## Problem to work on
Would you write out all of the data exactly as it appears below?

## Excerpted data
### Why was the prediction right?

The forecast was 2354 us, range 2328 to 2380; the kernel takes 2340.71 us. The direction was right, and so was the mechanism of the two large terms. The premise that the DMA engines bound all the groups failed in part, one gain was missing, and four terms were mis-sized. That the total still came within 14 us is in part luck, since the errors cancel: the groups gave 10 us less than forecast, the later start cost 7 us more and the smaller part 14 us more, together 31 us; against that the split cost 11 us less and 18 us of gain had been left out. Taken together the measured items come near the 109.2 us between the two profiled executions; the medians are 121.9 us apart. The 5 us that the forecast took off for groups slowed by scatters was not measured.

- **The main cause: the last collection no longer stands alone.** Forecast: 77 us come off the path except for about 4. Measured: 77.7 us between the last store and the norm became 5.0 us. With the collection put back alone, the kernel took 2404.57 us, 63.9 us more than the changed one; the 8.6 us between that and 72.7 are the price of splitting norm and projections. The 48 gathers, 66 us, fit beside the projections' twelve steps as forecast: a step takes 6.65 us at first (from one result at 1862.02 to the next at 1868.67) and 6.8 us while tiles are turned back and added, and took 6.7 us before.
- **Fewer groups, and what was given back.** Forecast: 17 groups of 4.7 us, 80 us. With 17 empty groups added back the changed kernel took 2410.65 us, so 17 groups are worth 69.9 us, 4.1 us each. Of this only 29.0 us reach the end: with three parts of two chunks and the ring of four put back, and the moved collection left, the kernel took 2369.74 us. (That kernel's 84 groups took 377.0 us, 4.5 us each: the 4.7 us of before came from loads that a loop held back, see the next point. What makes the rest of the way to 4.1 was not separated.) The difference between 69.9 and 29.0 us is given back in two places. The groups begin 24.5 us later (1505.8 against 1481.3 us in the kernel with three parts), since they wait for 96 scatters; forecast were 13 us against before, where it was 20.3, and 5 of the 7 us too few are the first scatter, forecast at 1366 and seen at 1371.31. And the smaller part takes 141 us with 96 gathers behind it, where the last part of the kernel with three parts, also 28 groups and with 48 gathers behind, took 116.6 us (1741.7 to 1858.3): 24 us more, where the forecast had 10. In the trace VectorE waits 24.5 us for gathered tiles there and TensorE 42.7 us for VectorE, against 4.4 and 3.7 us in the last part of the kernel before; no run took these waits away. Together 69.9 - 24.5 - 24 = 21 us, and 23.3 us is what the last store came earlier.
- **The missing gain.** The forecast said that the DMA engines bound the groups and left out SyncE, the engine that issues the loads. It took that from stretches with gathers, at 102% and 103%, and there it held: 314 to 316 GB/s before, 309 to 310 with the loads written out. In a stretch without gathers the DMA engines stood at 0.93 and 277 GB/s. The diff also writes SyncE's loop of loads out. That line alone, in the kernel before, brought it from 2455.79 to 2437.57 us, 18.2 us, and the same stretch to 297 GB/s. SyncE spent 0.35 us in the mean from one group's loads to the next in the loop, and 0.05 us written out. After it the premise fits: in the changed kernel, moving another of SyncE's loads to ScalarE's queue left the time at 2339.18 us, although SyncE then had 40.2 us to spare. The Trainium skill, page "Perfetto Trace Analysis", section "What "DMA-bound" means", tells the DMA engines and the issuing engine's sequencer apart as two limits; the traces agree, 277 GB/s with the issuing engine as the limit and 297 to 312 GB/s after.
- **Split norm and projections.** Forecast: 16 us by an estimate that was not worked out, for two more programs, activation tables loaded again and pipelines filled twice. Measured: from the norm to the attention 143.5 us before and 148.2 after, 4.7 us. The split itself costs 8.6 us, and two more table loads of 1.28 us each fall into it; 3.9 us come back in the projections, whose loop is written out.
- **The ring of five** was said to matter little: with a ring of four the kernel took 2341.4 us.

## Answer space
### Why was the prediction right?

The forecast was 2354 us, range 2328 to 2380; the kernel takes 2340.71 us. The direction was right, and so was the mechanism of the two large terms. The premise that the DMA engines bound all the groups failed in part, one gain was missing, and four terms were mis-sized. That the total still came within 14 us is in part luck, since the errors cancel: the groups gave 10 us less than forecast, the later start cost 7 us more and the smaller part 14 us more, together 31 us; against that the split cost 11 us less and 18 us of gain had been left out. Taken together the measured items come near the 109.2 us between the two profiled executions; the medians are 121.9 us apart. The 5 us that the forecast took off for groups slowed by scatters was not measured.

- **The main cause: the last collection no longer stands alone.** Forecast: 77 us come off the path except for about 4. Measured: 77.7 us between the last store and the norm became 5.0 us. With the collection put back alone, the kernel took 2404.57 us, 63.9 us more than the changed one; the 8.6 us between that and 72.7 are the price of splitting norm and projections. The 48 gathers, 66 us, fit beside the projections' twelve steps as forecast: a step takes 6.65 us at first (from one result at 1862.02 to the next at 1868.67) and 6.8 us while tiles are turned back and added, and took 6.7 us before.
- **Fewer groups, and what was given back.** Forecast: 17 groups of 4.7 us, 80 us. With 17 empty groups added back the changed kernel took 2410.65 us, so 17 groups are worth 69.9 us, 4.1 us each. Of this only 29.0 us reach the end: with three parts of two chunks and the ring of four put back, and the moved collection left, the kernel took 2369.74 us. (That kernel's 84 groups took 377.0 us, 4.5 us each: the 4.7 us of before came from loads that a loop held back, see the next point. What makes the rest of the way to 4.1 was not separated.) The difference between 69.9 and 29.0 us is given back in two places. The groups begin 24.5 us later (1505.8 against 1481.3 us in the kernel with three parts), since they wait for 96 scatters; forecast were 13 us against before, where it was 20.3, and 5 of the 7 us too few are the first scatter, forecast at 1366 and seen at 1371.31. And the smaller part takes 141 us with 96 gathers behind it, where the last part of the kernel with three parts, also 28 groups and with 48 gathers behind, took 116.6 us (1741.7 to 1858.3): 24 us more, where the forecast had 10. In the trace VectorE waits 24.5 us for gathered tiles there and TensorE 42.7 us for VectorE, against 4.4 and 3.7 us in the last part of the kernel before; no run took these waits away. Together 69.9 - 24.5 - 24 = 21 us, and 23.3 us is what the last store came earlier.
- **The missing gain.** The forecast said that the DMA engines bound the groups and left out SyncE, the engine that issues the loads. It took that from stretches with gathers, at 102% and 103%, and there it held: 314 to 316 GB/s before, 309 to 310 with the loads written out. In a stretch without gathers the DMA engines stood at 0.93 and 277 GB/s. The diff also writes SyncE's loop of loads out. That line alone, in the kernel before, brought it from 2455.79 to 2437.57 us, 18.2 us, and the same stretch to 297 GB/s. SyncE spent 0.35 us in the mean from one group's loads to the next in the loop, and 0.05 us written out. After it the premise fits: in the changed kernel, moving another of SyncE's loads to ScalarE's queue left the time at 2339.18 us, although SyncE then had 40.2 us to spare. The Trainium skill, page "Perfetto Trace Analysis", section "What "DMA-bound" means", tells the DMA engines and the issuing engine's sequencer apart as two limits; the traces agree, 277 GB/s with the issuing engine as the limit and 297 to 312 GB/s after.
- **Split norm and projections.** Forecast: 16 us by an estimate that was not worked out, for two more programs, activation tables loaded again and pipelines filled twice. Measured: from the norm to the attention 143.5 us before and 148.2 after, 4.7 us. The split itself costs 8.6 us, and two more table loads of 1.28 us each fall into it; 3.9 us come back in the projections, whose loop is written out.
- **The ring of five** was said to matter little: with a ring of four the kernel took 2341.4 us.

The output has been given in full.